Realtime Protection logs are security logs generated when threat files are detected after enabling real-time file monitoring.

Virus Scan logs refer to the operation logs after virus scans are performed. Click View in the Details column for detailed information about the virus scan, as shown in the figure below.


Quarantine/Trust

Endpoint Secure detects threat files and moves them to the Quarantine area after processing. You can view these quarantined files. You can add false positive files to the Trust zone. Files added to the Trust zone will automatically bypass virus scanning and real-time file monitoring.

Click the Menu icon in the upper right corner of the agent to open the Quarantine area and Trust zone, as shown below.

After entering the Quarantine area, you can Restore, Delete, or Clear the files in the quarantine, as shown in the figure below.

You can enter the Trust zone and add trusted files, directories, and processes, as shown below.

Taskbar Tray

The tray in the lower right corner of the operating system taskbar provides some quick operations for the Endpoint Secure Agent. Right-click the icon to display the menu, as shown in the following figure.

Uptime: X Days: Check the time the endpoint has been protected.

The tray offers shortcuts to functions like Security, Virus Scan, Realtime Protection, Asset, Quarantine, and Logs.

Mute Notifications: If the Mute Notifications mode is enabled, Endpoint Secure will not pop up alerts when it detects threat files. This feature can be configured by the endpoint user individually or by the administrator in the manager.

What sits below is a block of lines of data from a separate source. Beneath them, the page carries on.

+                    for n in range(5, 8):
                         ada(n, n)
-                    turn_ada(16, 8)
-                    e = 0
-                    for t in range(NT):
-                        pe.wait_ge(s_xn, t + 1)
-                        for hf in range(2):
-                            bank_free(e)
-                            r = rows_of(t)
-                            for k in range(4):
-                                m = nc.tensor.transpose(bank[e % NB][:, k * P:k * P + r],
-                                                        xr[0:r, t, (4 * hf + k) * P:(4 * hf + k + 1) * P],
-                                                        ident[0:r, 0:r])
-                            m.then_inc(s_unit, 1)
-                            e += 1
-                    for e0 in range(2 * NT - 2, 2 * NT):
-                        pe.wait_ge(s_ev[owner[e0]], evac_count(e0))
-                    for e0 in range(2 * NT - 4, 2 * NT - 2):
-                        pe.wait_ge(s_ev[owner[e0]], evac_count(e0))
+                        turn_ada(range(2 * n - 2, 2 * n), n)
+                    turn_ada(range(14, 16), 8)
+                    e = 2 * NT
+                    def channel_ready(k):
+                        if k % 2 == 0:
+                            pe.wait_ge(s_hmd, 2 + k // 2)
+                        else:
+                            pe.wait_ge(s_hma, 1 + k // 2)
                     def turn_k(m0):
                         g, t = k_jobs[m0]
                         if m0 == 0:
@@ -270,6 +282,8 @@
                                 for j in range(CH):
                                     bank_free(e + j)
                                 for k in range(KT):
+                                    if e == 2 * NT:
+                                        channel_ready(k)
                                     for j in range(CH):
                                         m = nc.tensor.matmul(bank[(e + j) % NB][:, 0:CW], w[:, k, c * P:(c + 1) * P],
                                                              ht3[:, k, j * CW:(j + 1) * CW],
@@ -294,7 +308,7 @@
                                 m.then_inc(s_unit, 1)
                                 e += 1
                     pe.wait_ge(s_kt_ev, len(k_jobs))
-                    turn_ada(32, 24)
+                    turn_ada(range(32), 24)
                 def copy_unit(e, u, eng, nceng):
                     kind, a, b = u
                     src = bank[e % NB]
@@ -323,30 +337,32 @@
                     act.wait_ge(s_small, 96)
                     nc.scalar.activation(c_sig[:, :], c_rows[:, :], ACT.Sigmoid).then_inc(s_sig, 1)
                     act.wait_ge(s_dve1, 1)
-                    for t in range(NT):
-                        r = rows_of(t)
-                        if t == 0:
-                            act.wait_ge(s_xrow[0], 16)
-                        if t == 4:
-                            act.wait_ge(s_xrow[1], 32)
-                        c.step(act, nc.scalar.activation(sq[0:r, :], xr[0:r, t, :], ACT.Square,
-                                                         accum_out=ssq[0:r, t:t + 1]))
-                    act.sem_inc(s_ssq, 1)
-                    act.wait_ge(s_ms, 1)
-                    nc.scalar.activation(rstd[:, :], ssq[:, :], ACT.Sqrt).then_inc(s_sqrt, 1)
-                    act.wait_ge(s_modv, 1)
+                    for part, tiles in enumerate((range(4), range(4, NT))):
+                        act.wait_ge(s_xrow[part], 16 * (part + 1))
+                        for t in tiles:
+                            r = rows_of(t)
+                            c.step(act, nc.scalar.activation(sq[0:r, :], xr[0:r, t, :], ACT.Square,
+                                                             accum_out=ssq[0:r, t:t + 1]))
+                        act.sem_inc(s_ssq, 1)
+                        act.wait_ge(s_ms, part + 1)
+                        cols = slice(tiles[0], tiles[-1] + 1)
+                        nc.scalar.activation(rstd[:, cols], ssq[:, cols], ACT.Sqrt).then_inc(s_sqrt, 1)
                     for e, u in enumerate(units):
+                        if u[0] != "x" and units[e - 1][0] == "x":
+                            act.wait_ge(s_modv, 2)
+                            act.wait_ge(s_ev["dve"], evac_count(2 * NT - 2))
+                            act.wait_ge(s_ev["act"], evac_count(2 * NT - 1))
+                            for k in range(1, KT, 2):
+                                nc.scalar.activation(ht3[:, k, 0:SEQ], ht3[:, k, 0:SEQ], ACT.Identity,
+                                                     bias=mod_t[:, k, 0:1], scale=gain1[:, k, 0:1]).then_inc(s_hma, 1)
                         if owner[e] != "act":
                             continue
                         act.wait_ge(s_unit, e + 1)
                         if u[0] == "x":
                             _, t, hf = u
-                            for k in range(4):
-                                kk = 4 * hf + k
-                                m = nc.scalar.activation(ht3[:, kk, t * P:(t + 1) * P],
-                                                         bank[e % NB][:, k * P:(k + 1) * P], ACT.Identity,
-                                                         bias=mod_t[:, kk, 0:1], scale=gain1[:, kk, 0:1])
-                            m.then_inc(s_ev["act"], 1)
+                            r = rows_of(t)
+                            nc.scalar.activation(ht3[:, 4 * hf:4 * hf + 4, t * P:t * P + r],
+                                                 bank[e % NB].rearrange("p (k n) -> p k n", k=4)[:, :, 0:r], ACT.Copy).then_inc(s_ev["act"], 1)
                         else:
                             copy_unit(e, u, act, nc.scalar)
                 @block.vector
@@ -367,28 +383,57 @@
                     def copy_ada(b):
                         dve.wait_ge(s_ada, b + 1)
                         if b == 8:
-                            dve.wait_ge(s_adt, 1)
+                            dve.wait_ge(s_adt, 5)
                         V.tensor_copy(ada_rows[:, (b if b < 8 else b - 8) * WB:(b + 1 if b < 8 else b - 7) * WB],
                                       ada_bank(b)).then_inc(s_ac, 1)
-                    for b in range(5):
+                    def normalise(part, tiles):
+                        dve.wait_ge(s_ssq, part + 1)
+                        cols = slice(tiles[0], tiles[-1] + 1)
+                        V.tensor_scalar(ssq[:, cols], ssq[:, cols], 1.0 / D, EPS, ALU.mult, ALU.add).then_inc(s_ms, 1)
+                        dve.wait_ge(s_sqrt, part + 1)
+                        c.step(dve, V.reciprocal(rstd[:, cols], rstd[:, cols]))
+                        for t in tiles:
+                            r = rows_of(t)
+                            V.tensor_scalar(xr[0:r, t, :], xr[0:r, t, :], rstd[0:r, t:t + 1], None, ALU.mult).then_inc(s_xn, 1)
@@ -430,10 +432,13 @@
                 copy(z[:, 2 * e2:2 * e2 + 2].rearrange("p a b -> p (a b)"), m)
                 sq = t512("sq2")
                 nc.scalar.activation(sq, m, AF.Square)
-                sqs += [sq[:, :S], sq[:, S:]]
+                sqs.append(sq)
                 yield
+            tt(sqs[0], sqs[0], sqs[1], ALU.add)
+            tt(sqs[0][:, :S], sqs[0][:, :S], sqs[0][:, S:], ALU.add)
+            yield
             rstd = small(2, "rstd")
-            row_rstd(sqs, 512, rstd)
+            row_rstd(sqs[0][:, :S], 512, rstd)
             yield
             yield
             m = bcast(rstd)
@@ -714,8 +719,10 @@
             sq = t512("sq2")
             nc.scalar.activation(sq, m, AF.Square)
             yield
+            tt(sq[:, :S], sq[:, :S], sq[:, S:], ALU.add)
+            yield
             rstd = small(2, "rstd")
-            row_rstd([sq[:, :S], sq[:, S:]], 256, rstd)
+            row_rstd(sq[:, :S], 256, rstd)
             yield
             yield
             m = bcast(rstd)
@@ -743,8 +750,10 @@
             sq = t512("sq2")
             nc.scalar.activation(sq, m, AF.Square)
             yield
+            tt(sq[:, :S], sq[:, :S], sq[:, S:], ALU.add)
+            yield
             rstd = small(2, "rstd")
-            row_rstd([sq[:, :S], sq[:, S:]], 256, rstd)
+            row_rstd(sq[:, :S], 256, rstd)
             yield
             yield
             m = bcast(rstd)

Admin Remote Control: This determines whether the manager’s administrator is allowed to access the endpoints remotely.

Admin: Click Admin to view the manager’s administrator information. Endpoint Secure users who need assistance can easily find the administrator’s contact information.

FAQs

How to use the Agent for Linux and macOS?

  1. For Linux endpoints, an agent with a UI is not available yet.

  2. For Mac endpoints, the page functions are relatively brief. Please refer to the agent usage instructions for Windows.